Я, уже поднаторевший бегать по квартирам, с ходу объяснил, кто я и куда. “Ну, сам наверно разберешься”, — сказал, не улыбаясь, паренек, хотя глаза его блестели, кивком показав в сторону балкона.
Дело происходило в начале ноября, и единственное, что нам было нужно, это поскорее закончить объект, погода нам пока улыбалась, хотя временами и выпадал редкий снег.
Мать паренька (черты ее я помню плохо), что ж вы поздно так, спросила.
— Дык надо. Новый год уже скоро, довольно нехитро отшутился я.
На диване лежал пожилой мужчина, скоро старик, внимательно блеснув глазами, он подтвердил мою шутку.
Мне приходилось не раз, хоть и не часто, встречать такие глаза. И конечно я завидовал.
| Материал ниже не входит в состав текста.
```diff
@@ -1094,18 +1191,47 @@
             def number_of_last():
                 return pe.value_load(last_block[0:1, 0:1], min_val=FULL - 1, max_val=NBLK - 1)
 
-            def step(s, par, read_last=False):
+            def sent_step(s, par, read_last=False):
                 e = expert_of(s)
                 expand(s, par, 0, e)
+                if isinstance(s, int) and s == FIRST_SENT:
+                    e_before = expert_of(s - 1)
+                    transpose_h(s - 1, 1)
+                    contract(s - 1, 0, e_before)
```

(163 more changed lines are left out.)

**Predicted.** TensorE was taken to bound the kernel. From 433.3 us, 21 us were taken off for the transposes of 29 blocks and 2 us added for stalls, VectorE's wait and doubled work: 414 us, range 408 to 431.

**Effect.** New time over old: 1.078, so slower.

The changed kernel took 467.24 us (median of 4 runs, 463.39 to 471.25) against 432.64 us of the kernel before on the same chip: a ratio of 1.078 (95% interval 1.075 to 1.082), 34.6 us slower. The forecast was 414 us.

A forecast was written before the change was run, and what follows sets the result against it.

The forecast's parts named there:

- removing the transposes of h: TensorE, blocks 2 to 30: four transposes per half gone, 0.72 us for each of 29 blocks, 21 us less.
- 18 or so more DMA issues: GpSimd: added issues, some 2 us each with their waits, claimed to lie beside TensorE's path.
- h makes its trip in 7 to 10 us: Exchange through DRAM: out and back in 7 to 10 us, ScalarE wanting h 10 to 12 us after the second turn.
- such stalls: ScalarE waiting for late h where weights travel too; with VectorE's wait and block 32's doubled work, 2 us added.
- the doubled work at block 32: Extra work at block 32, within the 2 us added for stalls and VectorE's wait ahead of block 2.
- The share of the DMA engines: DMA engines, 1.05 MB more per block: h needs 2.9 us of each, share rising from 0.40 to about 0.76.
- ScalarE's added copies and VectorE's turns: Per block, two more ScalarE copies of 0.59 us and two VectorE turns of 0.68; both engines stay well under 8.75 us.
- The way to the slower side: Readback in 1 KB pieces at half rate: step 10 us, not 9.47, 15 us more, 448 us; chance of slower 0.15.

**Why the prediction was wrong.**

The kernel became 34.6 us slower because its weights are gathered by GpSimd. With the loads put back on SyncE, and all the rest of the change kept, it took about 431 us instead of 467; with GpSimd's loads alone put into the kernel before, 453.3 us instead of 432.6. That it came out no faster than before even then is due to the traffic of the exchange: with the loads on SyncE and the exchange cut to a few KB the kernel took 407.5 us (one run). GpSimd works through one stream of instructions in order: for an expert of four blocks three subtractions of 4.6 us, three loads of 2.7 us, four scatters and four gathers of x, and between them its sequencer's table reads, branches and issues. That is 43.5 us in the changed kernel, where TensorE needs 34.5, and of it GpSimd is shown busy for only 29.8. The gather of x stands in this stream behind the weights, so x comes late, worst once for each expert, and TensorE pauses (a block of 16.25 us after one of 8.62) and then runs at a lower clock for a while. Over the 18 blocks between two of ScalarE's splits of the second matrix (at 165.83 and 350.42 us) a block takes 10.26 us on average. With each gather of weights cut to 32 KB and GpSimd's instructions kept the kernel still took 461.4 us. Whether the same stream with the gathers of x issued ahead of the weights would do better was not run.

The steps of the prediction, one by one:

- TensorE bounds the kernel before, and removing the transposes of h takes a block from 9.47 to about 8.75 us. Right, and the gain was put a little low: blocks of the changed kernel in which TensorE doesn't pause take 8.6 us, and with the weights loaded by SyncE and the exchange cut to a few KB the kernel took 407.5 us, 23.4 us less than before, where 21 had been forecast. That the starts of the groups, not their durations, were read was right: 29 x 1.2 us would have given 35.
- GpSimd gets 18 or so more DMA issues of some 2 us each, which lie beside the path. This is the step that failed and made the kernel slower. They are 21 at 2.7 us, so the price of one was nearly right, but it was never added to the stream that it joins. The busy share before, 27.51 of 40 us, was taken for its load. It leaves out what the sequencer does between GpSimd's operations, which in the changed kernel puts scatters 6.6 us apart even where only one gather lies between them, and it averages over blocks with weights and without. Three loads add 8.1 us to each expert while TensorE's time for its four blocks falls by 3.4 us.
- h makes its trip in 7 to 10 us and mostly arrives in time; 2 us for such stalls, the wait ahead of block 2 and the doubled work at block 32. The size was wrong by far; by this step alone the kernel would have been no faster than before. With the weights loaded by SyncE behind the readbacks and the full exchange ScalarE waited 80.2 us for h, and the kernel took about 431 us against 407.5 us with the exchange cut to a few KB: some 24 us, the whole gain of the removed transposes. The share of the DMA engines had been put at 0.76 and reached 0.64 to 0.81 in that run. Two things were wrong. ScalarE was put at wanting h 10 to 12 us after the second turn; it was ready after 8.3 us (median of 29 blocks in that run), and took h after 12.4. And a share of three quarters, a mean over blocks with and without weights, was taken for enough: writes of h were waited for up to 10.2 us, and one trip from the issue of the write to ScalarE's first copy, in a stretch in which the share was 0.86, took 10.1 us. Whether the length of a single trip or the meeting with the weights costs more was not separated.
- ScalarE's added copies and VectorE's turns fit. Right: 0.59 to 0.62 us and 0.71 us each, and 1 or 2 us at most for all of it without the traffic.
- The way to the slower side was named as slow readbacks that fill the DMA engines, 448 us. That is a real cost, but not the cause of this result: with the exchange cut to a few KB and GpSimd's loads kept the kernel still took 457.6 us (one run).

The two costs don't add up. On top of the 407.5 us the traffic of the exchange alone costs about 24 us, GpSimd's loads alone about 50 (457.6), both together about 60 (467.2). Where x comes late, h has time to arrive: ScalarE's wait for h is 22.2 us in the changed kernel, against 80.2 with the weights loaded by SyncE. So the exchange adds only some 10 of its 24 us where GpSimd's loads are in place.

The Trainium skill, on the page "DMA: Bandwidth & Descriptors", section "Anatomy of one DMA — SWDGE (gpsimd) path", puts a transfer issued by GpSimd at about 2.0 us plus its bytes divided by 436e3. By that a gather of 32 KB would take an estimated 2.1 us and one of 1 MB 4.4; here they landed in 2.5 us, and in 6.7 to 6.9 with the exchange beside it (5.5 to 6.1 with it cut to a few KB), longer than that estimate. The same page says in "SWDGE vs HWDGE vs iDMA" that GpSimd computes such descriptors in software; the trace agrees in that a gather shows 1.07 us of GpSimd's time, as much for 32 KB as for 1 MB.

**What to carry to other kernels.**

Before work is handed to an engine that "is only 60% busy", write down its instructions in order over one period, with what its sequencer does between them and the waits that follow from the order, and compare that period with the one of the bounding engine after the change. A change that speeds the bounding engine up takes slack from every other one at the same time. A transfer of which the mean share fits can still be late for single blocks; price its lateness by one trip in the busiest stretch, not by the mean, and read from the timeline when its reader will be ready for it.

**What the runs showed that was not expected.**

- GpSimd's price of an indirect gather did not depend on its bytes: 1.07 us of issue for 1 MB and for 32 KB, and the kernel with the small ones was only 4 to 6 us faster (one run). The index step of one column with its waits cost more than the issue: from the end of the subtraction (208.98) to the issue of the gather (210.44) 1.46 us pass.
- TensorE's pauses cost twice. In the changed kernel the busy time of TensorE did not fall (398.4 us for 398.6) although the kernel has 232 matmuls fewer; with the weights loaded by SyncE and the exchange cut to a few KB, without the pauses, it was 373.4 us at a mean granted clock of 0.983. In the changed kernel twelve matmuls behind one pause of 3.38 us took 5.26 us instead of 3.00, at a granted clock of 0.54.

Про них нельзя сказать что они “добрые”. И точно знаю, что это не злой человек. Они редко улыбаются, но улыбка эта многого стоит. К ним пристают пропойцы на остановках, хотя знают, что наверняка получат отказ.
Заметно, что судьба с ними не шутила, как впрочем, и они с нею.
И как пьяный арлекин начинаю внутренне стенать. Ну где, где ты взял такие глаза?
Хотя вспоминаю выцветшие обои, простенький стол и сам знаю, где.
Купил.
Картошка
Я сейчас далеко от дома. Еще дальше я от времени, в котором мы тогда жили.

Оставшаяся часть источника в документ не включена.